Once, on a visit to the French countryside, I visited the most beautiful, picturesque little country farm I'd ever seen. The farm produced an organic yogurt for the market and, ever the annoying economist, I asked my host how this boutique operation could compete with factory farms. "We couldn't possibly do so," he told me. The farm never came close to profitability and survived only because of deep subsidies.

This revelation led to the inevitable compare-and-contrast discussion between the proud French farmer and the efficiency-oriented American. The punchline of that conversation came back to me Wednesday for a topical reason I'll reveal in a moment. The farmer explained to me that the way to think of his operation was that of a nonprofit that the public willingly supported in order to enjoy truly organic food and the existence of a quaint, noncorporate farm (it was open to visitors, which was how I happened to be there).

Consider President-elect Donald Trump's deal with United Technologies to preserve 1,000 jobs at its Carrier air conditioner factory in Indianapolis instead of moving the jobs to Mexico. News reports suggested that the outsourcing would have saved the company $65 million a year, as the firm planned to pay Mexican workers about one-fifth of the U.S. wage ($5 vs. $25 per hour).

At this writing, it's not clear what carrots and/or sticks are on offer from various levels of government; the mayor, the governor — who happens to be Vice President-elect Mike Pence — and Trump himself were in on the deal. But company officials essentially said they'd eat the loss in the interest of positive PR, maintaining UTC's lucrative deals with the Defense Department, and doing a solid for the incoming administration. Given annual revenue of $56 billion and profits of $4 billion a year, that may be a perfectly smart business decision for the firm.

But is it good economics?

It certainly doesn't seem like a sustainable way to adapt to the pressures of globalization. Somebody has to make up that wage differential, either taxpayers (subsidies), consumers (higher prices), or shareholders. In fact, as Nelson Schwartz reported in the New York Times, "While the standoff loomed large in the lives of its employees in Indiana, for United Technologies the forgone savings is tiny — equivalent to about 2 cents per share in earnings." (The other way to make up the difference would be productivity, but there's little productivity differential between most new Mexican factories and U.S. ones.)

Members of team Trump claim they might want to do more of these types of interventions. And there's no question that what they did here at Carrier is both smart politics and a real, unequivocal boon for the Carrier workers who get to keep their high-value-added jobs relative to what may otherwise be available to them.

But to make this type of intervention a core part of their job-growth strategy would be a mistake. I don't think Americans want to subsidize factories the way the French subsidize farms. This sort of production cannot be sustained as some sort of noncompetitive museum model, where we push back on trade-induced job losses through tax breaks and government contracts. True, governors and mayors commonly dole out such goodies as bribes to factories to settle in one state vs. another, but that's a zero-sum game, and often ends up as a big waste of precious resources. Meanwhile, it's also a game of corporate Whac-A-Mole. While Trump et al. were brokering this deal, nearby factories were packing up for Mexico.
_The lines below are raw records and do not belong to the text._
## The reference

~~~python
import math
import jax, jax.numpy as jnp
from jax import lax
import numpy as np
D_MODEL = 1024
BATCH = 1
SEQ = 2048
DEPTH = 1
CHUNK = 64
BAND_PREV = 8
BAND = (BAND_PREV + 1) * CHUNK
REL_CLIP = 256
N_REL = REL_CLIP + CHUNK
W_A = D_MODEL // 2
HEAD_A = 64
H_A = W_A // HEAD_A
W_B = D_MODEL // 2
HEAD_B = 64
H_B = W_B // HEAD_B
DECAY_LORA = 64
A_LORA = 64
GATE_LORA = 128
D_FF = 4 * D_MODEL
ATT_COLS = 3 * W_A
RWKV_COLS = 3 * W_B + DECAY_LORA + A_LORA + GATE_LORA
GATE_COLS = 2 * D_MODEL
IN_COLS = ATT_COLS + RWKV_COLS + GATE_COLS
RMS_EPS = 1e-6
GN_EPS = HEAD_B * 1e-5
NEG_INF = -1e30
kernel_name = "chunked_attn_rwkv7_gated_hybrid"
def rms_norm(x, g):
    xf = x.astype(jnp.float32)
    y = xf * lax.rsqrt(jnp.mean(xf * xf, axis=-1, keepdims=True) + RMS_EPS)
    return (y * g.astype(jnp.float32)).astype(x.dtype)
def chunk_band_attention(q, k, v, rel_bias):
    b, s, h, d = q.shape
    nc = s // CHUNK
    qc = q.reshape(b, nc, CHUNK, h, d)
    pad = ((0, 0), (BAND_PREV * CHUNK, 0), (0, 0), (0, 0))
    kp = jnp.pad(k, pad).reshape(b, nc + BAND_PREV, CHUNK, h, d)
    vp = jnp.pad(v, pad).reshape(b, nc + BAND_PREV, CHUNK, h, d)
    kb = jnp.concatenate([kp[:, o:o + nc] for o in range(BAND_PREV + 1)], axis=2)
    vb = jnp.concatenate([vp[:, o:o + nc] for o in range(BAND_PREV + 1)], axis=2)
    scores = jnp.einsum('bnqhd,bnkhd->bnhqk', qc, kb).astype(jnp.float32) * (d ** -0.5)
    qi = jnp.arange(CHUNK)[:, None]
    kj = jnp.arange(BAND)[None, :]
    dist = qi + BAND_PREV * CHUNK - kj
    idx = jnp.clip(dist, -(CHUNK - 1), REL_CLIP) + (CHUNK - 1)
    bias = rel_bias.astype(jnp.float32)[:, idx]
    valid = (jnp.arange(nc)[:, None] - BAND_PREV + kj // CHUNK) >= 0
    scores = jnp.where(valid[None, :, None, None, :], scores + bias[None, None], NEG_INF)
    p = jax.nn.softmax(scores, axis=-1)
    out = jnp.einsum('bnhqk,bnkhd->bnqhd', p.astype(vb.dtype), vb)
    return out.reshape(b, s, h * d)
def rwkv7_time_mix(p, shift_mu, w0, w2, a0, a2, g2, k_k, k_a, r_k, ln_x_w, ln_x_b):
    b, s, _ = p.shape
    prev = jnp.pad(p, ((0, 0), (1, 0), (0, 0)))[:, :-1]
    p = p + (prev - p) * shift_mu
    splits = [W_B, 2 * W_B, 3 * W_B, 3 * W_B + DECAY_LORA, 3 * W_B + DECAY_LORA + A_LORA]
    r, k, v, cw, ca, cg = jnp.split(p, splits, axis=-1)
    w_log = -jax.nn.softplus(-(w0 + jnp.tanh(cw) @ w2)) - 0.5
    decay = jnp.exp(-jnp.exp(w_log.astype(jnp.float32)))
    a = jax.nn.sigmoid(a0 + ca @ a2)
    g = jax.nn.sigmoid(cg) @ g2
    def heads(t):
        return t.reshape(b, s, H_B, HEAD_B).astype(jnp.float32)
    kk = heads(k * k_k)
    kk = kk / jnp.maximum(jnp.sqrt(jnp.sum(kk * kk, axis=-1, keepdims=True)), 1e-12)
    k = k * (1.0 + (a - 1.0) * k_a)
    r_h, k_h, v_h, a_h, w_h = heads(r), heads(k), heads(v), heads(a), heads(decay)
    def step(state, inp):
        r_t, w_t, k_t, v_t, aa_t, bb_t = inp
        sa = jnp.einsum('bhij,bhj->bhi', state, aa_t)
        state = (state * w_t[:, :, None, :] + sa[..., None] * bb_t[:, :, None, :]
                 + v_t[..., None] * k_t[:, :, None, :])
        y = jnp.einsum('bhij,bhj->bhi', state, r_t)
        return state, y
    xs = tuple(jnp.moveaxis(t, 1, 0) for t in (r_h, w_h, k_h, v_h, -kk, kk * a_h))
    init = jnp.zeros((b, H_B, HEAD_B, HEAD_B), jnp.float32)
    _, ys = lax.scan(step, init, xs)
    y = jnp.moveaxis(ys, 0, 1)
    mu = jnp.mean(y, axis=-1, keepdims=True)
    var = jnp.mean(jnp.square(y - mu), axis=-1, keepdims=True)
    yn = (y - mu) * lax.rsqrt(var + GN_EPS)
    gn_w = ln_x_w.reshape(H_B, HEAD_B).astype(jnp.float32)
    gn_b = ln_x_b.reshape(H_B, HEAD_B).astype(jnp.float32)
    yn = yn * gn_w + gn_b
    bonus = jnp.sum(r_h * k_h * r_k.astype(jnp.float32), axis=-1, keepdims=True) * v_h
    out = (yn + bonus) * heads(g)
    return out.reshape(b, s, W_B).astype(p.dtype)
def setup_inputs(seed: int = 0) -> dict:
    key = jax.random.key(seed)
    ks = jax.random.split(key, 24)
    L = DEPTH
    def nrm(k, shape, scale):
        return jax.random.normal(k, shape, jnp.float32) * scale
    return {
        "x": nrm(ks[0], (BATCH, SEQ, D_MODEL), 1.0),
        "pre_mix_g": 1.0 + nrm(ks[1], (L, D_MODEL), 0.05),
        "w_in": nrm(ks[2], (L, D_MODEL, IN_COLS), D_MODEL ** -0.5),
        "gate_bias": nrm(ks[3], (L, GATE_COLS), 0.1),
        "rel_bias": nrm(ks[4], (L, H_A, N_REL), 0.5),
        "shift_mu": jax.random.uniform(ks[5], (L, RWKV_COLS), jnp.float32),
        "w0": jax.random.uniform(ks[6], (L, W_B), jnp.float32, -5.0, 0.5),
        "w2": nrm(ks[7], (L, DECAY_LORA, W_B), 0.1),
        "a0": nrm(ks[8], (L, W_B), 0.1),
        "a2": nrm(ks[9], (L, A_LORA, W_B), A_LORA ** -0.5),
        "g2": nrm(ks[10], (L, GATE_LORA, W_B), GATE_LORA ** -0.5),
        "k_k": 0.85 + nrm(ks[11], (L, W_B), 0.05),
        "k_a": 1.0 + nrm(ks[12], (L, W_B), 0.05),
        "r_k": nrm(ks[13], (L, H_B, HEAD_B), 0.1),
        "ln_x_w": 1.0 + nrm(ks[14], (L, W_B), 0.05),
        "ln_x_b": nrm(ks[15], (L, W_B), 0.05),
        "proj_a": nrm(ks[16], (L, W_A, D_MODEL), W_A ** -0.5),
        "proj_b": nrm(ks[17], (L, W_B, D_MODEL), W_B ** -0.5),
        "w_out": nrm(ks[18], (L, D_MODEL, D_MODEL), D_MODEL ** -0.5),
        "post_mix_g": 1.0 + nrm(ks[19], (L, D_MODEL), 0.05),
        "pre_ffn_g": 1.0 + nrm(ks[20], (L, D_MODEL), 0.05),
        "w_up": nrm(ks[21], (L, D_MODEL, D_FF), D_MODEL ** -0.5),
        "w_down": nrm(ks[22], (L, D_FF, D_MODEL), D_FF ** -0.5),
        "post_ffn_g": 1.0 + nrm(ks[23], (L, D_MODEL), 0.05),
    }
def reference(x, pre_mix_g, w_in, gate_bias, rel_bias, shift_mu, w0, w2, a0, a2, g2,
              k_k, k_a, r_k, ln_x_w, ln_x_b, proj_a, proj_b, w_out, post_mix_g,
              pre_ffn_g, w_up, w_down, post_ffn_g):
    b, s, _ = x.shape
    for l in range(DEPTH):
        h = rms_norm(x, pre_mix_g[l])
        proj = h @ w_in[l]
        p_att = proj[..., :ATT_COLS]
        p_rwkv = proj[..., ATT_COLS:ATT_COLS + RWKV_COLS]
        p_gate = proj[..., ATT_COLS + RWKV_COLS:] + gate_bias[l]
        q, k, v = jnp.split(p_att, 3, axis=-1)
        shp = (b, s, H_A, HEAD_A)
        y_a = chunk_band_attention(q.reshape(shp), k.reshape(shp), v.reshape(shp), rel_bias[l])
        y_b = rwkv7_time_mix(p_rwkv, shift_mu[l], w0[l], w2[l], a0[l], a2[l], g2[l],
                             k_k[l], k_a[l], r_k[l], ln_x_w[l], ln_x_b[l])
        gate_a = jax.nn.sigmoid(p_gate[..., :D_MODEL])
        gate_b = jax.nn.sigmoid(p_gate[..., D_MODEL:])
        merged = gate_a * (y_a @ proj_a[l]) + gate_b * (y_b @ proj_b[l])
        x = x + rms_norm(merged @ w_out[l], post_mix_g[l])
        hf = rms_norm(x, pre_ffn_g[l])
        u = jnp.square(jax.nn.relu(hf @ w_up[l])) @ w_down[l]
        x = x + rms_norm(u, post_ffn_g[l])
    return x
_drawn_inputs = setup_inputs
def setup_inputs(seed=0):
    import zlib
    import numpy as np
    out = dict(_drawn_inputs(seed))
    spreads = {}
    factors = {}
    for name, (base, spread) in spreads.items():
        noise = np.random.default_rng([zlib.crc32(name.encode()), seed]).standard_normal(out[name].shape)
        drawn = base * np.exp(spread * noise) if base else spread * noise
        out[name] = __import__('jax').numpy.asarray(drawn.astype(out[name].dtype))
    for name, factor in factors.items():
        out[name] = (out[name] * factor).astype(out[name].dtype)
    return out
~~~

As I recently wrote, we've generally failed to even try to implement a solution to this problem of global competition eroding our manufacturing base. A systemic approach, as opposed to what Trump is up to here, will require reducing our trade deficit in manufactured goods by pushing back against countries that manage their currencies to make our exports expensive and their exports cheap. It will require investments in advanced manufacturing so we can close the wage gap with productivity. It will require systemic state and older city economic development. It may require direct job creation to employ displaced workers when none of the above comes through.

For all my American efficiency, I see nothing wrong with highly inefficient, yet lovely and healthy, French farms. But let's not conflate that with a sustainable policy to meet the economic needs of the millions of workers, along with their families and communities, on the wrong side of the globalization equation.

Jared Bernstein is former chief economist to Vice President Joe Biden and a senior fellow at the Center on Budget and Policy Priorities. He wrote this article for the Washington Post.